Portfolio optimisation is the process of making optimal investment decisions, where a set of assets are selected and invested with certain amount of the capital in the portfolio. Since the milestone work, Markowitz’s Mean-Variance (MV) model, it has boosted the research for new portfolio optimisation models and applications for last 60 years.

Despite its theoretical values, the MV model has been widely criticised for underlying simplistic assumptions which ignore real world conditions and fail to take the market uncertainty of the mean and variance into account. To correct these, a large number of models have been developed. When additional features are extended to the traditional MV model, normally it makers the problem more difficult to solve, such as the introduction of some practical constraints makes the problem NP-hard. The aim of this thesis is to study various techniques for solving portfolio optimisation problems with different features.

In the first stage of this thesis, it is mainly focused on portfolio optimisation problems based on MV model with gradually more complex real world constraints.
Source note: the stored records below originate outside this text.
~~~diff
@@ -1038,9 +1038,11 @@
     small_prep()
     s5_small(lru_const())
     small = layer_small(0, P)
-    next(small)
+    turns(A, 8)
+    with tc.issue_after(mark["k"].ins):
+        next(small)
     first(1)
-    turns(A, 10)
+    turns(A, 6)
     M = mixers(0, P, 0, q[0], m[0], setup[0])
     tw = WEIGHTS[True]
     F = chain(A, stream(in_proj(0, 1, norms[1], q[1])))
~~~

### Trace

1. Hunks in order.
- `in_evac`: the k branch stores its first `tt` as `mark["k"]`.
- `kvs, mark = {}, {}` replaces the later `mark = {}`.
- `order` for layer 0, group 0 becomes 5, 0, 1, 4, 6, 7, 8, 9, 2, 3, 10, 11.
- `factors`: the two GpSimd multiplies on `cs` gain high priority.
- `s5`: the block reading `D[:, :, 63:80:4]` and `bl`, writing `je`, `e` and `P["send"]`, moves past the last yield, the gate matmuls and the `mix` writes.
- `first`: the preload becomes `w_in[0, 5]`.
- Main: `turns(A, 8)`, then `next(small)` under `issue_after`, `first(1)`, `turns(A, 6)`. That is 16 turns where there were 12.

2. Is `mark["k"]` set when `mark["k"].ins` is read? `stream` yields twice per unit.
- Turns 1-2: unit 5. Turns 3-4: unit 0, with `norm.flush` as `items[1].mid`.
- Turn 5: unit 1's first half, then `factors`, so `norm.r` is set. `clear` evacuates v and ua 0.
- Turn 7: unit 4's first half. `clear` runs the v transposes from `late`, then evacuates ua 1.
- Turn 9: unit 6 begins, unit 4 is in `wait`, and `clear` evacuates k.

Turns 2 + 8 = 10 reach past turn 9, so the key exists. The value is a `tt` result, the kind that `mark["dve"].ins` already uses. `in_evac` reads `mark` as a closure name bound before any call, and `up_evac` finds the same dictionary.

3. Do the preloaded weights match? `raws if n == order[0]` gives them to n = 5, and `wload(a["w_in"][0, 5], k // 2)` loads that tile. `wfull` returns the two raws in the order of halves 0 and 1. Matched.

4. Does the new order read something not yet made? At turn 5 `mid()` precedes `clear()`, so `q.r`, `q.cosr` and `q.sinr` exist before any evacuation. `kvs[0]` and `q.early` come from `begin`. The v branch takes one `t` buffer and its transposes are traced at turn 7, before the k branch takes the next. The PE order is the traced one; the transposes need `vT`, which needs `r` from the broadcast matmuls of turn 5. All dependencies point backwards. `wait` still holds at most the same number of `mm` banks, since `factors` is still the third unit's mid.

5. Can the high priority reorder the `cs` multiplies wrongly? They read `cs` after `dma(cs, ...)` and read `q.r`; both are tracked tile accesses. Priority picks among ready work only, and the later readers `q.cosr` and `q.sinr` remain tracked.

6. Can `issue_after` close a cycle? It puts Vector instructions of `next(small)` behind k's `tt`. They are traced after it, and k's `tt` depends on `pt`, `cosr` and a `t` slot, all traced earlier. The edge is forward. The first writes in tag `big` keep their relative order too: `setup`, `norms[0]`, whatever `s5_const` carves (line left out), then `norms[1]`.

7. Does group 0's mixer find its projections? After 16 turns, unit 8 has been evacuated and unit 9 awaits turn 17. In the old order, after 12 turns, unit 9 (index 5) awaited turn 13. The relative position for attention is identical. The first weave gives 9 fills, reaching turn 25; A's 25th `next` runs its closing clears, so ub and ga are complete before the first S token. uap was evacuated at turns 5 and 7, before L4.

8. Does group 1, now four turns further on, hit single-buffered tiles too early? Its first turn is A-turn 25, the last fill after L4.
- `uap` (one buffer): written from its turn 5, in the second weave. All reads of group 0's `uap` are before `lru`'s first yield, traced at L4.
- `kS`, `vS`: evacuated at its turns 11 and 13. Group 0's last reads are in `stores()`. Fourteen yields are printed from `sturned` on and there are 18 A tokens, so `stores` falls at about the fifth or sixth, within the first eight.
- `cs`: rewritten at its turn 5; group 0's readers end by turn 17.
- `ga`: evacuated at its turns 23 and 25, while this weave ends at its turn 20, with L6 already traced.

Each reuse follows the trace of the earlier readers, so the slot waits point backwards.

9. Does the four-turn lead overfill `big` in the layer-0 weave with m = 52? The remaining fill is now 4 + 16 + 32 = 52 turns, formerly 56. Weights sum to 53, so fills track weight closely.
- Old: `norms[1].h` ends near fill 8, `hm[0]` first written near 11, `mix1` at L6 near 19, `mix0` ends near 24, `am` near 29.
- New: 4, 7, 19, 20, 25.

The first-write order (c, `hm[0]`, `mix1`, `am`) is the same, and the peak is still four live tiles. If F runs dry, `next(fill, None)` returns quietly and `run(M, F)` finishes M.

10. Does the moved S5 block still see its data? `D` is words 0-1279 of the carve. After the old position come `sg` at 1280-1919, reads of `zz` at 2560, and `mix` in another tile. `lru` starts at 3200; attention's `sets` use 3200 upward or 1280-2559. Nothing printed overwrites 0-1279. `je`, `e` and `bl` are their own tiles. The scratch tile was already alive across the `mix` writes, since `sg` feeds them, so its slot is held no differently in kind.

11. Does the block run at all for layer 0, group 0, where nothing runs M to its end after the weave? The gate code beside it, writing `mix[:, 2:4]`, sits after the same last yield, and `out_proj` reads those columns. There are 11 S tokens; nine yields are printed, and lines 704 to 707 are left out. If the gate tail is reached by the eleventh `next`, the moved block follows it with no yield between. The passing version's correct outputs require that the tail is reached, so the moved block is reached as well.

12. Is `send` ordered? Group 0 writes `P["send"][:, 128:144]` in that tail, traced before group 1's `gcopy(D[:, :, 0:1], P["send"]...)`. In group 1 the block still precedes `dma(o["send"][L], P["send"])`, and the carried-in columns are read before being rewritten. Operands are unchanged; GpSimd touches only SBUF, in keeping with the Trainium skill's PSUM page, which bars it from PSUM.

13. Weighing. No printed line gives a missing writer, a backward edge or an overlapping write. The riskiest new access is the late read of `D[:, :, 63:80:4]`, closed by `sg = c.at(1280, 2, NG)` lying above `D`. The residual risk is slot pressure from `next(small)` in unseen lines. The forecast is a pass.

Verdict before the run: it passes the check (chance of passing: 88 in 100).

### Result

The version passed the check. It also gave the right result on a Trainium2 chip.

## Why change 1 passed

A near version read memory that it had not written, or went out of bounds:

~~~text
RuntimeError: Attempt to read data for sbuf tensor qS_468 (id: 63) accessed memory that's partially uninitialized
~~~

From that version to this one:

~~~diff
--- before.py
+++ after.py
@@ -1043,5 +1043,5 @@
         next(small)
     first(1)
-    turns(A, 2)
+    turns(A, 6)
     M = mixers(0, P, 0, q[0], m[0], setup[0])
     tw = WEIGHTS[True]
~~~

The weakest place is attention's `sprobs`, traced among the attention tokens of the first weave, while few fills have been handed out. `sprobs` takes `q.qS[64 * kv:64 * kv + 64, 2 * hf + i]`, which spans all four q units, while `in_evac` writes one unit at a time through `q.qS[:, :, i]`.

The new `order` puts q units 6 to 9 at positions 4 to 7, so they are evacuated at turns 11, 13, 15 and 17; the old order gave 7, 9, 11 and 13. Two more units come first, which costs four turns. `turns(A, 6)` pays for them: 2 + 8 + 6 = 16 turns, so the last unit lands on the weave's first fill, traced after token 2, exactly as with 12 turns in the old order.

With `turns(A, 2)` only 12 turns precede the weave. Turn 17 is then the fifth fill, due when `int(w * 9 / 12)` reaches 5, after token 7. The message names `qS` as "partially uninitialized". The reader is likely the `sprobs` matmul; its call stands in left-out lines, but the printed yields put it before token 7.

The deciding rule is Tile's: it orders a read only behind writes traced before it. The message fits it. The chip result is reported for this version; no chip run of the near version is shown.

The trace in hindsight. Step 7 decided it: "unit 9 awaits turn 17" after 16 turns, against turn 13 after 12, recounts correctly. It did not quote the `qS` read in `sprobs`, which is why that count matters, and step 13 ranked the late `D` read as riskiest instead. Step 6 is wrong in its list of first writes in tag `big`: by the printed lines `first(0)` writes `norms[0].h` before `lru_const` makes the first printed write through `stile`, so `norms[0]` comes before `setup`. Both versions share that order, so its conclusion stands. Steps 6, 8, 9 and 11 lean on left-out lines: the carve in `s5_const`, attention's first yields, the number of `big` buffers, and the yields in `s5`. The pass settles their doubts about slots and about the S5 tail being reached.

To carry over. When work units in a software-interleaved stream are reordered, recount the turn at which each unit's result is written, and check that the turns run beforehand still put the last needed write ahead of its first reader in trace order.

Firstly, a hybrid approach is investigated which utilises exact and metaheuristic methods to optimise asset selection and capital allocation in portfolio optimisation with cardinality and quantity constraints considered respectively. The proposed method is composed of a mathematical programming application and customised population based incremental learning procedure. Then the metaheuristic technique is studied where a variable neighbourhood search approach with compound neighbourhoods is developed to solve the portfolio optimisation problem with four additional practical constraints (cardinality, quantity, pre-assignment and round-lot). Due to the fast development of the state-of-the-art commercial solver, it motivates us to study the performance of exact solver for various practical constrained MV model based problems.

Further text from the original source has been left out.